Sassafras Images, Photos and Facts

Sassafras is one my favorite trees. It smells good, makes good lumber and stands out in a crowd. It only falls short on my overall checklist because it doesn’t produce a fruit that we would normally eat, but it is used for flavoring root beer, which kicks it back up near the top.
This time of year (early fall) is when the sassafras really starts to shine. It is one of the first trees to start turning and has few rivals in the color department. Most of the trees around St. Louis are still green, but the sassafras is bright red. The leaves are often a mix of vibrant reds, oranges, and yellows, similar to the fall colors of sugar maples.
Sassafras is the ideal tree for a school leaf project because it has three leaf shapes. Everyone will be astonished and amazed when you show them first the football-shaped leaf, then pull out the mitten-shaped leaf, and finally, unveil the three-lobed leaf – all from the same tree (you might want to end with the mitten, it’s the cutest).
After you dazzle the audience with the leaf shapes, be sure to grind up the leaves in your hand and let everyone get a good smell. No other tree is as fragrant as sassafras. The lemony-fresh scent will have them lining up to buy Murphy’s oil soap and clean your kitchen. And, if you aren’t sure if it’s a sassafras, just smell it, even a blind person can tell if it’s sassafras.
If you go hunting for sassafras leaves look along property edges, where this normally wiry tree hangs out in clusters and new trees sprout up from the roots of others. They are usually small and crooked, reaching wherever possible to get to the light, but occasionally they are big and straight.
When it comes time to harvest a sassafras and turn it into lumber, get ready. If you thought the leaves smelled, just wait until you have a nose full of sassafras sawdust. That scent will linger in your head for days, but it will remind you that you have some of the best-working wood in your hands. This soft hardwood dries flat, is lightweight and works like butter. The wood itself isn’t too showy and looks like a green-tinted ash when fresh cut. But, after a little time, the green turns to a rich, medium brown and looks like no other.
If you have a photograph of a piece that you have built out of sassafras, please let me know, so I can share it with others (I promise not to take all of the credit).
- Sassafras fall colors.
- Sassafras starting to turn in the fall.
- Sassafras fall colors.
- Sassafras trees wind their way up.
- Sassafras bark from a 6″ diameter trunk.
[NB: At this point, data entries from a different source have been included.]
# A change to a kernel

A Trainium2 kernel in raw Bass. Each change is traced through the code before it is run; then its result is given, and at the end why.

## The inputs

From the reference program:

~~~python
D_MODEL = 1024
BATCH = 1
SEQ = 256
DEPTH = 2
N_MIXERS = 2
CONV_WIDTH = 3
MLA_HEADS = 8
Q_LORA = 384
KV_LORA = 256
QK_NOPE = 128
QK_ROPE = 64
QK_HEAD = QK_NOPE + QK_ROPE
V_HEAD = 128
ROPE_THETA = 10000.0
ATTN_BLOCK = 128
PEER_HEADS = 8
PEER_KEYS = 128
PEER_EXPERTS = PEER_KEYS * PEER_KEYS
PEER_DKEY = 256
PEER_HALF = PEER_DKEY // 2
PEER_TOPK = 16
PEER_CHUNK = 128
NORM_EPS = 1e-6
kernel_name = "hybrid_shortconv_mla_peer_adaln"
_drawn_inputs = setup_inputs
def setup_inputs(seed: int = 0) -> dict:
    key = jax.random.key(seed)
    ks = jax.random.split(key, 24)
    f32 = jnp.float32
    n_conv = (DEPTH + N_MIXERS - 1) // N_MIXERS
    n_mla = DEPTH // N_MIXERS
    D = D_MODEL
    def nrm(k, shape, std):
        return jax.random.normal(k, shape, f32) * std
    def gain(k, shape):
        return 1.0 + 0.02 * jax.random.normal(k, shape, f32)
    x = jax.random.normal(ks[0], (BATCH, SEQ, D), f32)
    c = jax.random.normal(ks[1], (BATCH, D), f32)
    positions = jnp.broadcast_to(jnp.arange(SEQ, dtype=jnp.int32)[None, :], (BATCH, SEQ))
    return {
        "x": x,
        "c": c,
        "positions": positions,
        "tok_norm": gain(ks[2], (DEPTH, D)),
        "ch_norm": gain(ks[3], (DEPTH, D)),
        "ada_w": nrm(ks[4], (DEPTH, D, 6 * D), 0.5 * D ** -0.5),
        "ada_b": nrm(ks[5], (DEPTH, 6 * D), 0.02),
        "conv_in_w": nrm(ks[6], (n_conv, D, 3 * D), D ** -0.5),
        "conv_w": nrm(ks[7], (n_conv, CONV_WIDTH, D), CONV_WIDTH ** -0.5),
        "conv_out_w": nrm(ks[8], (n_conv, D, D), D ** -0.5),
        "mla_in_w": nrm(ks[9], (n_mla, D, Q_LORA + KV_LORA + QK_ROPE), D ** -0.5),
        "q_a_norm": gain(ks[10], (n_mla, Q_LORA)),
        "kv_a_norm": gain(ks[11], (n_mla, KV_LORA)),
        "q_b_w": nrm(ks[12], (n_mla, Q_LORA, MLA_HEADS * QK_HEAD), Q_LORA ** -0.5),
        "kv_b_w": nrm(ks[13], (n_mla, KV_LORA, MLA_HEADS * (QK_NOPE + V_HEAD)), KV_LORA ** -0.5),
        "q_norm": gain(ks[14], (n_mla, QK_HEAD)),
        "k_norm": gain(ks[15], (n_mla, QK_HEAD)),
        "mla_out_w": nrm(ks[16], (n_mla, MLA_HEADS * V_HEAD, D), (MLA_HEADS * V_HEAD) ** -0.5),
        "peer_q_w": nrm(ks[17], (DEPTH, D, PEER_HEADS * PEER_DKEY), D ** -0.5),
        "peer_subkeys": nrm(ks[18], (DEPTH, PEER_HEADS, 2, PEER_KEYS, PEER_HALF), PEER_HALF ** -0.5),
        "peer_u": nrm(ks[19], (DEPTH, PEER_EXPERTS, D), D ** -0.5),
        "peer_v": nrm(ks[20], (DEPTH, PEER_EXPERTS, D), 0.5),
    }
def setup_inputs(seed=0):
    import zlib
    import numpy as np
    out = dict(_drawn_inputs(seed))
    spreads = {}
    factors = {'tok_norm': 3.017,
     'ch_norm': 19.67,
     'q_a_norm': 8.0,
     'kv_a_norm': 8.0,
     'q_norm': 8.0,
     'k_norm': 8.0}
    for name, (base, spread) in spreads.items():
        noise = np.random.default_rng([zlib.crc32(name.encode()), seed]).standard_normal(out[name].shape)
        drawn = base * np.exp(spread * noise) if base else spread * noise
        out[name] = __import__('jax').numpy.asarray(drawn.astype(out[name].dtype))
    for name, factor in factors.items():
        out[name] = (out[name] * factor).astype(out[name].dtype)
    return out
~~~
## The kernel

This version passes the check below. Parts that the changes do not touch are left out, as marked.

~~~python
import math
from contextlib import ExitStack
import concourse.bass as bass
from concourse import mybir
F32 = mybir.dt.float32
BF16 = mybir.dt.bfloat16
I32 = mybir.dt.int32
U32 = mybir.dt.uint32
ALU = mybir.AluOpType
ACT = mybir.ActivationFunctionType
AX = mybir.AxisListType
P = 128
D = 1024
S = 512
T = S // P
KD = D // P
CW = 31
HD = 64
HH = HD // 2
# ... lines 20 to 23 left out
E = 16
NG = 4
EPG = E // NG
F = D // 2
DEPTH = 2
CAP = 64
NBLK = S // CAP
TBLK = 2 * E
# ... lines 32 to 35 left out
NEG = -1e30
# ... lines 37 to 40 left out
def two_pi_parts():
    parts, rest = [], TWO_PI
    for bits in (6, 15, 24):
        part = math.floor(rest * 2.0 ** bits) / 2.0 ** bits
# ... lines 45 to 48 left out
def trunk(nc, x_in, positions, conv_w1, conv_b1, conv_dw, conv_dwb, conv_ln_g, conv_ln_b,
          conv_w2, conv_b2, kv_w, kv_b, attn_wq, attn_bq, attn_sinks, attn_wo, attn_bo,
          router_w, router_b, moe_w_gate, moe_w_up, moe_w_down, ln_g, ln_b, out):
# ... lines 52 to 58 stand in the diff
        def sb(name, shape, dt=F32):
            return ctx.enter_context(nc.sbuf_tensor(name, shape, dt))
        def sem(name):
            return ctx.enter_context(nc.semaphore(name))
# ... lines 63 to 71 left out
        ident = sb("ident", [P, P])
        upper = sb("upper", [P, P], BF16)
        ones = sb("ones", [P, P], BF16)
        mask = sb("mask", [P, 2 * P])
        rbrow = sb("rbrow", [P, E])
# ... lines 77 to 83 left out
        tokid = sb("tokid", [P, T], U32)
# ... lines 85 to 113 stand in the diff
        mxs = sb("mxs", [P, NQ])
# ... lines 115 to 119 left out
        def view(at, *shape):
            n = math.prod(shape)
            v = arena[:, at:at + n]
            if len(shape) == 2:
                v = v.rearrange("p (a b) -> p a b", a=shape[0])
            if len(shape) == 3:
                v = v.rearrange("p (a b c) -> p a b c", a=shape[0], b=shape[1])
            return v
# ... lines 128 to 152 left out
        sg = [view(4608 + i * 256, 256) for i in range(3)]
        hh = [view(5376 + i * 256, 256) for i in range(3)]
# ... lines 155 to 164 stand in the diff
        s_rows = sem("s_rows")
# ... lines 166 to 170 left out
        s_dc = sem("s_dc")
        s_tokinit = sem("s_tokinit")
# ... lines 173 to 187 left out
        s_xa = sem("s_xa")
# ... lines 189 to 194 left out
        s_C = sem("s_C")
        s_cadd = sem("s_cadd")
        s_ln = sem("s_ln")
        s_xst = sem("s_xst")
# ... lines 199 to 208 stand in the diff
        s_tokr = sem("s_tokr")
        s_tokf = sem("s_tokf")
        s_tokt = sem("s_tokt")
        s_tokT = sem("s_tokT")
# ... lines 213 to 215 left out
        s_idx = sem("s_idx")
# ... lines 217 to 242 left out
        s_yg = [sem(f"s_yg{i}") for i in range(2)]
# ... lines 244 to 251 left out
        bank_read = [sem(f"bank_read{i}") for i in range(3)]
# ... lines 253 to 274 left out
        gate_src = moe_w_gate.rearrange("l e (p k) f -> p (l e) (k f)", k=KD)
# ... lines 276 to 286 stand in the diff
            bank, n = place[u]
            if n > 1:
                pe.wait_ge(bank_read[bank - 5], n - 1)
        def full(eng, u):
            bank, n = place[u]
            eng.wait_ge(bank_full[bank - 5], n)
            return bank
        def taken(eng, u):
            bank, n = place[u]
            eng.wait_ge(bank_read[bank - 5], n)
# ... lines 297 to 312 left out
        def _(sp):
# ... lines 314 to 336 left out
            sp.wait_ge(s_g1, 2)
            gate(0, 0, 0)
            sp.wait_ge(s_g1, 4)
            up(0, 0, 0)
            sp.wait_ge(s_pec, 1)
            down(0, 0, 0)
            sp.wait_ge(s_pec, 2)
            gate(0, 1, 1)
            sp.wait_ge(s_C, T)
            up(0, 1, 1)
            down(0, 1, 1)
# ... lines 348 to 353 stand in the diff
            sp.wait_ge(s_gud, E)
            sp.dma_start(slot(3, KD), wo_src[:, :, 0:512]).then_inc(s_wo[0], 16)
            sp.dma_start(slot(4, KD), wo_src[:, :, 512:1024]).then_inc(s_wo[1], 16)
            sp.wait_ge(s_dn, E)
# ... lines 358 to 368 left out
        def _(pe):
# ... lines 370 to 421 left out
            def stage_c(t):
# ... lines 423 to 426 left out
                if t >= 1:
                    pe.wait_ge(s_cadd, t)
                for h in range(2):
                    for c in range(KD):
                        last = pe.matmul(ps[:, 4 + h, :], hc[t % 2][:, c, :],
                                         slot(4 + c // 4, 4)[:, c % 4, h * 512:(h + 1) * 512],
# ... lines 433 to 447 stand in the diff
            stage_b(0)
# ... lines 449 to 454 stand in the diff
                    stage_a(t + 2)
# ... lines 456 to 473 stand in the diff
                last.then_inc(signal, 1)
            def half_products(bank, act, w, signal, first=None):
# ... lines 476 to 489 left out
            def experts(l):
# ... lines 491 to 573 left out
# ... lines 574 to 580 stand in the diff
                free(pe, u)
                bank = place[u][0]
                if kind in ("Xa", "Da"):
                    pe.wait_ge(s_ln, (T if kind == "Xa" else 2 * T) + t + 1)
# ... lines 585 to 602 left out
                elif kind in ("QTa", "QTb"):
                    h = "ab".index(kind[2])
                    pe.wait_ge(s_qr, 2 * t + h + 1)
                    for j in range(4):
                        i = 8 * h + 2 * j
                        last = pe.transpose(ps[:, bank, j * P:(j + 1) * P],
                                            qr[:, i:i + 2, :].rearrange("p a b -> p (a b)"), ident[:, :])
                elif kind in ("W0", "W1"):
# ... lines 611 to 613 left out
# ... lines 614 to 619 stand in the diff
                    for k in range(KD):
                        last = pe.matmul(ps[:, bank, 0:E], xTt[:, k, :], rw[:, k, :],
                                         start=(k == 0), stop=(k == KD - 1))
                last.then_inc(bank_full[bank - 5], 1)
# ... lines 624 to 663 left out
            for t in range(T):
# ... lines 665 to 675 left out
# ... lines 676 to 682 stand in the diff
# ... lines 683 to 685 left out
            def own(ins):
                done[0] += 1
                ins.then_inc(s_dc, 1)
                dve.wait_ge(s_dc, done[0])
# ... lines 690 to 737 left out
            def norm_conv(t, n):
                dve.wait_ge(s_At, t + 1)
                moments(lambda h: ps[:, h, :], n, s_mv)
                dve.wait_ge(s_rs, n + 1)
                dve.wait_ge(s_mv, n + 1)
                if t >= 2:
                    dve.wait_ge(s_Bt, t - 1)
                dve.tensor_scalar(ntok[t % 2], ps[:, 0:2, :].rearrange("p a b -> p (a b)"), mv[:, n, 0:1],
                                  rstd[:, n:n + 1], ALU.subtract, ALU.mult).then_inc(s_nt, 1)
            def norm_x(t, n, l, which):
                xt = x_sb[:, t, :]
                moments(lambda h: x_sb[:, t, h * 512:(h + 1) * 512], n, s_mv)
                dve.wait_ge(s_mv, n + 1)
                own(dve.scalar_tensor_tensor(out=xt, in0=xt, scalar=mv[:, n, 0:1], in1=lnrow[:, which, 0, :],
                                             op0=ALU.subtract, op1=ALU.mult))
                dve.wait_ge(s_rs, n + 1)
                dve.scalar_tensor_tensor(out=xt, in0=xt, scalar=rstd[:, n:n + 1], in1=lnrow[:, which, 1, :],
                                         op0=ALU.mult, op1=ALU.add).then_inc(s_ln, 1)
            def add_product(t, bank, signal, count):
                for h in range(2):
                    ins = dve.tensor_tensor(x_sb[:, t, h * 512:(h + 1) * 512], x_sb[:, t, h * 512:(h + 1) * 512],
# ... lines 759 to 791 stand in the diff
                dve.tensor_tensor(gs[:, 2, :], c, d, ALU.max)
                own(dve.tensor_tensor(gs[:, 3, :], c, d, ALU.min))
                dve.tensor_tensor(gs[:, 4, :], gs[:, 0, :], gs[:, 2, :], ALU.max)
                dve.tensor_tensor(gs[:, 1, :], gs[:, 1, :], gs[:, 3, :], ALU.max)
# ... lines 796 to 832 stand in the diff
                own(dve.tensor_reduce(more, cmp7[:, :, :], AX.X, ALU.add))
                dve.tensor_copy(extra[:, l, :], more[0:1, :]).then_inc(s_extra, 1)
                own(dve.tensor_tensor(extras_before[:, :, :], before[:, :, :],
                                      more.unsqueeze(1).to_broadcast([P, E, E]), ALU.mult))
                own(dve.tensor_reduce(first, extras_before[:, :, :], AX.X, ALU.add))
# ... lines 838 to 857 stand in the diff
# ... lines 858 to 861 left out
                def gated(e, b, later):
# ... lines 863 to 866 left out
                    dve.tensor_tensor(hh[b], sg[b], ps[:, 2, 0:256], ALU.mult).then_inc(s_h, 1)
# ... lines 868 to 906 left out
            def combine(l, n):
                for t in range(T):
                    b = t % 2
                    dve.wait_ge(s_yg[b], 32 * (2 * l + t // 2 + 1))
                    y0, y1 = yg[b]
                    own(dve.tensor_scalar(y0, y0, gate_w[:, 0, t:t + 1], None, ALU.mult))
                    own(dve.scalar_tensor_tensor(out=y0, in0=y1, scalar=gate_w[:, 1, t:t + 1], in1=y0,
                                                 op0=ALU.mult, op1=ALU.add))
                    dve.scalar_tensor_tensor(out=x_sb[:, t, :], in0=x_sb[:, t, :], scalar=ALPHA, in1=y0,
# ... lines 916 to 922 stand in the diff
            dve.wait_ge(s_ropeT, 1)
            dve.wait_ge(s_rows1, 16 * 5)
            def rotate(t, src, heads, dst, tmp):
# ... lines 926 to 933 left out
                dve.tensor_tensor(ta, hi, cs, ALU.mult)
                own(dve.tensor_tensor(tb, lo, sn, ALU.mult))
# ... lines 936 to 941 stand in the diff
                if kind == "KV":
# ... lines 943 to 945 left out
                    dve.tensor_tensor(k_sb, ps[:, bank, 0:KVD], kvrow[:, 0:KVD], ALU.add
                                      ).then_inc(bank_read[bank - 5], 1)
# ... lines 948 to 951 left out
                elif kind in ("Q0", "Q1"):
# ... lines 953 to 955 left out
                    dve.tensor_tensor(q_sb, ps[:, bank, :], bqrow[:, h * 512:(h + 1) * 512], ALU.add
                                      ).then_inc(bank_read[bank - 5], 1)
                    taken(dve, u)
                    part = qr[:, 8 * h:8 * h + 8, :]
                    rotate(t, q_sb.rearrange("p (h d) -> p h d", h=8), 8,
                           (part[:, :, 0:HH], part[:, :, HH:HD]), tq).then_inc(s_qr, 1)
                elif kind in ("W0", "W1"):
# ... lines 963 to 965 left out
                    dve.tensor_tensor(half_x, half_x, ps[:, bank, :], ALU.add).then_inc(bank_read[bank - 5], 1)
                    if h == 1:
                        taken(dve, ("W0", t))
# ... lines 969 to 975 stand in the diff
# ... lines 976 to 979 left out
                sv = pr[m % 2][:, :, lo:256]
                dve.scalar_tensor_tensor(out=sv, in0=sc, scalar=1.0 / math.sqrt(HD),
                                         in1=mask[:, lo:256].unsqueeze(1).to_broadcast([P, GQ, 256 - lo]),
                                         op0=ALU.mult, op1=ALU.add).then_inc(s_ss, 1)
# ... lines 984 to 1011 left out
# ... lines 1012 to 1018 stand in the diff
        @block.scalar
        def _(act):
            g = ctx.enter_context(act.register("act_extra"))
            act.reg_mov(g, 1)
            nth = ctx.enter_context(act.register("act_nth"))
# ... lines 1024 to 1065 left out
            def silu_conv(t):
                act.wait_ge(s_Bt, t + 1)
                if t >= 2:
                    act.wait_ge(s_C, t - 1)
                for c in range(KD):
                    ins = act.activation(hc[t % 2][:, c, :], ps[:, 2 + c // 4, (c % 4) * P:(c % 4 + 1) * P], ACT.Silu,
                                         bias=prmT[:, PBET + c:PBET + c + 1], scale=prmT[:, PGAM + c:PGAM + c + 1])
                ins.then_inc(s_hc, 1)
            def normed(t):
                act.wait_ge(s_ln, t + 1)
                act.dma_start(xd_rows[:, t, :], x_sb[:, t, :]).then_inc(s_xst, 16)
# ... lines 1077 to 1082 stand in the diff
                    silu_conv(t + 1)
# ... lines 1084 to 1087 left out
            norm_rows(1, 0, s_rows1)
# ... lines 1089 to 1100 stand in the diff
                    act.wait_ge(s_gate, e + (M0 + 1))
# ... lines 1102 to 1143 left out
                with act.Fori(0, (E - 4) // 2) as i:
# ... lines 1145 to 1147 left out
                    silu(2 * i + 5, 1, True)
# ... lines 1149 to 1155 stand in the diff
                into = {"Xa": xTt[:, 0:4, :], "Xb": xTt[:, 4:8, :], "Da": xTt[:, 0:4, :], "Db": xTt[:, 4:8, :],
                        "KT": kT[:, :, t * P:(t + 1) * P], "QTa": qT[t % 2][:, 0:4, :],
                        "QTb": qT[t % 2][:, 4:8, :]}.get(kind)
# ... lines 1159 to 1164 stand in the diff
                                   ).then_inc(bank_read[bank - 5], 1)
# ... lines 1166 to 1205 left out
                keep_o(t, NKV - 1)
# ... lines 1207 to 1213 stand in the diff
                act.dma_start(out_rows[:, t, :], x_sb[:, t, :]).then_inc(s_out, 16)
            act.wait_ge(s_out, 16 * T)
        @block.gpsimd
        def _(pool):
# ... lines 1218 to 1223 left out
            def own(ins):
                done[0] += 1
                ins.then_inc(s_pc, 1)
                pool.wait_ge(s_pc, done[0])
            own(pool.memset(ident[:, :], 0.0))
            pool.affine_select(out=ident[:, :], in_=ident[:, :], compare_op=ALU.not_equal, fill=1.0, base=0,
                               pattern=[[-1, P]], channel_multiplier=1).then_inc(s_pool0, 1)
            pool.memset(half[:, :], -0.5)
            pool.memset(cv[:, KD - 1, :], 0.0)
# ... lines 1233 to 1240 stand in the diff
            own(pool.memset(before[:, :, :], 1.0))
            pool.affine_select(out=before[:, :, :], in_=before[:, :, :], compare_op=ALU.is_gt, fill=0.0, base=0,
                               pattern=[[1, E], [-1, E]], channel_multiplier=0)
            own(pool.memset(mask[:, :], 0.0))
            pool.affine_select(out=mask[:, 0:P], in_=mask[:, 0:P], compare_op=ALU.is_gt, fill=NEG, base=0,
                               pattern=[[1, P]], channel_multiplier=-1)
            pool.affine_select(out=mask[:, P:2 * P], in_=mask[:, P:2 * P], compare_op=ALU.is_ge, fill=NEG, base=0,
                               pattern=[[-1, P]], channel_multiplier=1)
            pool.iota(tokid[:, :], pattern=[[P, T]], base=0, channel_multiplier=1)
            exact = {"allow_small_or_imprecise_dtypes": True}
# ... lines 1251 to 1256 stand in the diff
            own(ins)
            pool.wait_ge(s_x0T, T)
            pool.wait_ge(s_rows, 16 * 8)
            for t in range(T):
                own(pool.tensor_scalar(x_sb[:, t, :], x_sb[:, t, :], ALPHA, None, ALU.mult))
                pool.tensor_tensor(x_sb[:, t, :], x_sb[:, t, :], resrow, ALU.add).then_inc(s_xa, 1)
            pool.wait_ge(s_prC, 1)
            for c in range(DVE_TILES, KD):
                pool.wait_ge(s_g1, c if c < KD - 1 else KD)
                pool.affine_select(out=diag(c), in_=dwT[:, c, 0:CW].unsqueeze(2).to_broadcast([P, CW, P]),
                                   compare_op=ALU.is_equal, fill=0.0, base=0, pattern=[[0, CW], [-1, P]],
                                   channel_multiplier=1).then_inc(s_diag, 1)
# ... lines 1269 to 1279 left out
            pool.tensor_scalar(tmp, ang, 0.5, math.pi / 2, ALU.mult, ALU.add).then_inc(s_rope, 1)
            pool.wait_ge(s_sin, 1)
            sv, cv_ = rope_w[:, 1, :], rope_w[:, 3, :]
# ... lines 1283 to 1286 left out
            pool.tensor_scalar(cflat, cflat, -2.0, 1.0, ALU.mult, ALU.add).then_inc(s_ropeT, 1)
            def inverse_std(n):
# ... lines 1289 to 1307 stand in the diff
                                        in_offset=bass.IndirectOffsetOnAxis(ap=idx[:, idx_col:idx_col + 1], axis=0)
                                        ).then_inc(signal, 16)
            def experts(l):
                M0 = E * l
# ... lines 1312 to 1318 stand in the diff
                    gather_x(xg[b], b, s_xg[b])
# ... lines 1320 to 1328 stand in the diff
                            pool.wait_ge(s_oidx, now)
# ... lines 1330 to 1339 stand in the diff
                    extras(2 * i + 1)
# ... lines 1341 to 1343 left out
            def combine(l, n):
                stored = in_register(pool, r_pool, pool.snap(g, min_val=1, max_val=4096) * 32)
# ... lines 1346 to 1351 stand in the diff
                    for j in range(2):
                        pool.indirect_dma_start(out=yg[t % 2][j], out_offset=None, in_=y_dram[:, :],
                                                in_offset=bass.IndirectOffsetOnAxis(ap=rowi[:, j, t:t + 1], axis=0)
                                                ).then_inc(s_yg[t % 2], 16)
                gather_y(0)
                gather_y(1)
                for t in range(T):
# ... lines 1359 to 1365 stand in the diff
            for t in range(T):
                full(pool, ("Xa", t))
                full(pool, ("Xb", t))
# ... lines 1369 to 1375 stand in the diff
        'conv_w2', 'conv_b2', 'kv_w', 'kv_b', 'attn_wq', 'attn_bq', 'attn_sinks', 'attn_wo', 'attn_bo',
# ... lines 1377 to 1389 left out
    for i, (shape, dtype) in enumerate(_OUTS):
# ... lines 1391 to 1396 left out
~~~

sassafras is in the avocado family. and there are FOUR leaf shapes, if you include both left and right mittens.
You know i am bigtime familiar was this. Still have some we cut a couple of years ago. Also have a few growing around me. Put it on the mill and it will be
a great day. WHAT A SMELL!
Scott, get me some smallish sassafras boards and I’ll make some boxes you can use (er… You can use pictures of the boxes) to show what it looks like.
I’ll even pay you for the wood! 🙂
When i was growing up I lived in Michigan ,my family and I would go into the woods to find ,mushrooms cabbage,ad a few other things,i would eat the leaves of the sassafrass very good
WOULD SASSAFRAS BE A GOOD CHOICE FOR MAKING COOKIES, HOW LONG TO DRY/SEAL. WILL BE USED IN MID JULY FOR TABLE CENTERPIECES
Sassafras is a good stable wood, but can crack like any others. Mill them just a couple weeks before they are needed to reduce cracking.
Medical purposes, what are the medical remdy?
Sorry, I don’t know of medical purposes for sassafras.
Boil the roots for a tea is the only medical use I know of for sassafras. The “oldtimers” said drink the tea in the early spring to thin your blood after a long winter spent mostly indoors. Too bitter for me.
Dry and grind the leaves for Cajun seasoning called “file.”
We made boat paddles out of sassafras way back before we got fancy and had electric trolling motors. Very light and strong, wouldn’t soak up water and wouldn’t rot.